[[ Exercise inputs open ]]

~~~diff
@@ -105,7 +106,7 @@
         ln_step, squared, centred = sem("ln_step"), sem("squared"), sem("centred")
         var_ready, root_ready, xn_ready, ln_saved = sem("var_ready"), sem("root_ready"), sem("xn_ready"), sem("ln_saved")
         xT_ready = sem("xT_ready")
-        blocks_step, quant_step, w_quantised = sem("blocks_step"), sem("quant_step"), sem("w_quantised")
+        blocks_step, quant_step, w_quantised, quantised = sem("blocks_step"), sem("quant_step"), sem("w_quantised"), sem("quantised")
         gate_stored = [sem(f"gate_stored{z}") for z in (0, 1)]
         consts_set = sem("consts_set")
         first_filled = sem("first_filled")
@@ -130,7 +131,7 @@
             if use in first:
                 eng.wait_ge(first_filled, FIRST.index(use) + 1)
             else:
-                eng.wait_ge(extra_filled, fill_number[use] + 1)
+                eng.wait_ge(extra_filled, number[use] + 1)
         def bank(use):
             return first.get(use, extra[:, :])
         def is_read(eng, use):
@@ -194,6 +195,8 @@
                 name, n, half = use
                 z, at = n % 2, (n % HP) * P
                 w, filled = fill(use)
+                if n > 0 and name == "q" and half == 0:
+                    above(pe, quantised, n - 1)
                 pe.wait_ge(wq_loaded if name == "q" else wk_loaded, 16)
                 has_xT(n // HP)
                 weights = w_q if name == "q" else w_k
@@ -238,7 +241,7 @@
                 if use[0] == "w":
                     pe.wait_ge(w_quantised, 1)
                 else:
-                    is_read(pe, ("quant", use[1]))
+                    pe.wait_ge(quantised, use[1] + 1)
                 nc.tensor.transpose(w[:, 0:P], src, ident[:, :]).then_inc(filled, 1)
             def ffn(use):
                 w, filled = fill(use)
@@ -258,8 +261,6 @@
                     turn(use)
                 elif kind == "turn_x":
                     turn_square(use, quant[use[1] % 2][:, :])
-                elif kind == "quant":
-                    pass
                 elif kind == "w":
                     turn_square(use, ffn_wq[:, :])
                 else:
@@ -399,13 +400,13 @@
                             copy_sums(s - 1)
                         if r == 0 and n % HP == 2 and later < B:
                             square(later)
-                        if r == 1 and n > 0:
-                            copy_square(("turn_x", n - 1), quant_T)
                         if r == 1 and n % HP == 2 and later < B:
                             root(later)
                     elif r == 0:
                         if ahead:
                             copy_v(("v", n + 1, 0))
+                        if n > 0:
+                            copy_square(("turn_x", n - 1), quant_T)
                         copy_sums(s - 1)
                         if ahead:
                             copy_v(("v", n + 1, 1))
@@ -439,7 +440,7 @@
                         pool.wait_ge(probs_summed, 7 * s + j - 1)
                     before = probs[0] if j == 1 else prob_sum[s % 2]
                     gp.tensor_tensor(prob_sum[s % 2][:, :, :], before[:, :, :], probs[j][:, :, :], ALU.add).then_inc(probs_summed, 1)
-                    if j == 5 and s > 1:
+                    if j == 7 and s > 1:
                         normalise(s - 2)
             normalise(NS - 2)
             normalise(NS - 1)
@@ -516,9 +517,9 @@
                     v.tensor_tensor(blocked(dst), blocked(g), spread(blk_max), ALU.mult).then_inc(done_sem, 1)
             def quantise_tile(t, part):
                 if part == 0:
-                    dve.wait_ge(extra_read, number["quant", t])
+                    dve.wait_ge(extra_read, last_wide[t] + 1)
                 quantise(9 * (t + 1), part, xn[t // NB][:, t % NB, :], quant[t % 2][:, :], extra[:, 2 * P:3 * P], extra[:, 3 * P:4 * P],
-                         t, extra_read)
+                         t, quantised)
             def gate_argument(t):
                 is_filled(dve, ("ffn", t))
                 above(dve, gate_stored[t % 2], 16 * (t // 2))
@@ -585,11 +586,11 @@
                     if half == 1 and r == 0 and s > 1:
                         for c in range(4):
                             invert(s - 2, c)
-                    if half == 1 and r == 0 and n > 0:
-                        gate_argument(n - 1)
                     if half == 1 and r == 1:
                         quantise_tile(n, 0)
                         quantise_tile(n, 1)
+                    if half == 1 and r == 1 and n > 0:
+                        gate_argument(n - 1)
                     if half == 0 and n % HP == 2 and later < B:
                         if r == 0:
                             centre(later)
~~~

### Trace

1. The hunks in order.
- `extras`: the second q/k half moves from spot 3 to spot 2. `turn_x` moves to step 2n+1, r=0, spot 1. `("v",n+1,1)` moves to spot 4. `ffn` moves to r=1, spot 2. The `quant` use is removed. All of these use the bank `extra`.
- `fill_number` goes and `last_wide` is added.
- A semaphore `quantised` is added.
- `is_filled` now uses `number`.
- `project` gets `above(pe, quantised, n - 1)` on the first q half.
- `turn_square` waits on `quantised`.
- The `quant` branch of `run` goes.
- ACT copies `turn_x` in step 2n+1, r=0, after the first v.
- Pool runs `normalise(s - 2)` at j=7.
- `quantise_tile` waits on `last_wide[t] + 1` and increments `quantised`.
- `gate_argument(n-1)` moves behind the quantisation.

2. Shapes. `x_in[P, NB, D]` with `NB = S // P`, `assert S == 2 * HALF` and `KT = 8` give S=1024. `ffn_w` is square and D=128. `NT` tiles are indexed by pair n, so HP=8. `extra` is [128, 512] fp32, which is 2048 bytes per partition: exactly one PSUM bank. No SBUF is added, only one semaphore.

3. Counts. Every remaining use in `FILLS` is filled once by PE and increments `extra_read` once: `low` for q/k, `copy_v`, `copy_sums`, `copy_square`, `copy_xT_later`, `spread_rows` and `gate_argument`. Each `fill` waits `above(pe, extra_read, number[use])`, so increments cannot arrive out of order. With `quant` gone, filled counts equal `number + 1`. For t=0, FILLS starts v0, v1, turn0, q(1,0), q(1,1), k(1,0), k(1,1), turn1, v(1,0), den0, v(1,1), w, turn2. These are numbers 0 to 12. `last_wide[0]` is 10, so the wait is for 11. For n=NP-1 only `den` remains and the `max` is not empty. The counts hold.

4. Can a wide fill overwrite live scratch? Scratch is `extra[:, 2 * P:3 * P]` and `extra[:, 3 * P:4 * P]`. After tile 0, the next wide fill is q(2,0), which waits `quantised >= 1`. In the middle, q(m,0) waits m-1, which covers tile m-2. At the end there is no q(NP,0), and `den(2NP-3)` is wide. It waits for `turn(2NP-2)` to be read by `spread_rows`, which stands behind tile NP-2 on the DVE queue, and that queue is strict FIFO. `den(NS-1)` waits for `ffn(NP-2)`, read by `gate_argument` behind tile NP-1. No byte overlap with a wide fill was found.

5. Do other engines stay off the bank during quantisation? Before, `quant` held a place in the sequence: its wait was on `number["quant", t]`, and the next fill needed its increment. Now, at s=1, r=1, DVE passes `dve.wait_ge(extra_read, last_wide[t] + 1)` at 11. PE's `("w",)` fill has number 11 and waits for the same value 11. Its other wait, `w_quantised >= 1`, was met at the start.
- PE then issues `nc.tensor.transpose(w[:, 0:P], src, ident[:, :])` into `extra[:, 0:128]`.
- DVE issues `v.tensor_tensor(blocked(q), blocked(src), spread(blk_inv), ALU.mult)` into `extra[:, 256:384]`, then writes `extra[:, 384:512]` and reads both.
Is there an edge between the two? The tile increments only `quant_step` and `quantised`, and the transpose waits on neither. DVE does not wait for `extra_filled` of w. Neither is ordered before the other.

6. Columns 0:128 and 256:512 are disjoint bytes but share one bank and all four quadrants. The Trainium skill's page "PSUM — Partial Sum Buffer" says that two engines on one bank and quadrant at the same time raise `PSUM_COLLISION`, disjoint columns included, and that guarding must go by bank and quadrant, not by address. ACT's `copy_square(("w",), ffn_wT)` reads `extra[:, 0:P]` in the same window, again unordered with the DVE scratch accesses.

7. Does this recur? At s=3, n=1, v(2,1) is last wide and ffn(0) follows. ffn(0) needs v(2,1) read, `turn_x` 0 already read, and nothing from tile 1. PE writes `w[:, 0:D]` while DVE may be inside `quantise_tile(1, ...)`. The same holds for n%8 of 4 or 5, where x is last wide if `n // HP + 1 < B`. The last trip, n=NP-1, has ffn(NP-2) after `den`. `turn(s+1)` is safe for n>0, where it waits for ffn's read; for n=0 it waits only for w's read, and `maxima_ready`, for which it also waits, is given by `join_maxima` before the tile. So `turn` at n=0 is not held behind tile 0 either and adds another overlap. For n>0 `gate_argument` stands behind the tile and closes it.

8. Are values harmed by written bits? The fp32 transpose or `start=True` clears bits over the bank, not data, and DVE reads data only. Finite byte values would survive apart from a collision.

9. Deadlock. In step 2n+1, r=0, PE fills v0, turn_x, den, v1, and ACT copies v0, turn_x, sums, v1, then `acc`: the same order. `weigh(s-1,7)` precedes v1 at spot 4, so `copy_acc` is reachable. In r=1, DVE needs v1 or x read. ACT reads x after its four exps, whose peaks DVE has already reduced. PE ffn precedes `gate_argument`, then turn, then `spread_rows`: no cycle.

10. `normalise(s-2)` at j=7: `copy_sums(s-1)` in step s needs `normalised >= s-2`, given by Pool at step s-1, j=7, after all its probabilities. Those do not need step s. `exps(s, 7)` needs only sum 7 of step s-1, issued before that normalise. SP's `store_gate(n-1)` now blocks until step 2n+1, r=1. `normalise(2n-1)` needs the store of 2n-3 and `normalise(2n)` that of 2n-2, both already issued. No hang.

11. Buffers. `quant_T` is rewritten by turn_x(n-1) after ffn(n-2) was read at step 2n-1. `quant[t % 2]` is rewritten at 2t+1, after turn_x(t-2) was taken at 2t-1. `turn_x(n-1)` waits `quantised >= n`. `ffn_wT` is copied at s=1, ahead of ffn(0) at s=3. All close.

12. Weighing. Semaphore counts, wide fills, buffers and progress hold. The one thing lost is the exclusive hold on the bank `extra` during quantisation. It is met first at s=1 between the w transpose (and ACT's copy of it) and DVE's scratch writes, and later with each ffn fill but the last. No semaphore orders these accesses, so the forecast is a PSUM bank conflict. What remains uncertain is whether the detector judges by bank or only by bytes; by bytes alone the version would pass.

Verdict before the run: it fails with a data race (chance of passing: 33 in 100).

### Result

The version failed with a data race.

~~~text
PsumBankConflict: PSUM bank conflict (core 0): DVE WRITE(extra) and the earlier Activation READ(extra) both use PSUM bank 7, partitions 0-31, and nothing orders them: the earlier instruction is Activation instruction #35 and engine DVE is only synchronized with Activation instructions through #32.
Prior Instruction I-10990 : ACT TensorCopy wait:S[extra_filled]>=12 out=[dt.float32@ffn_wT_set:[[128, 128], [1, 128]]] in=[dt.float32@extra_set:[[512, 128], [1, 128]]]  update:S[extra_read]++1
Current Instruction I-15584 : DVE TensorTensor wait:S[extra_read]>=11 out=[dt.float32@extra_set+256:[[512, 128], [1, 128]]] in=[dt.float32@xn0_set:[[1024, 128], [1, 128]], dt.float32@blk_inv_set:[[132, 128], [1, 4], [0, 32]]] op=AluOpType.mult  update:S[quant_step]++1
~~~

[[ Exercise inputs closed ]]

What is being asked :: The response should be the listing above, limited to the lines between the one holding "behind the quantisation." and the one holding "only one semaphore.", inclusive, reproduced exactly.

Answer space ::
- `gate_argument(n-1)` moves behind the quantisation.

2. Shapes. `x_in[P, NB, D]` with `NB = S // P`, `assert S == 2 * HALF` and `KT = 8` give S=1024. `ffn_w` is square and D=128. `NT` tiles are indexed by pair n, so HP=8. `extra` is [128, 512] fp32, which is 2048 bytes per partition: exactly one PSUM bank. No SBUF is added, only one semaphore.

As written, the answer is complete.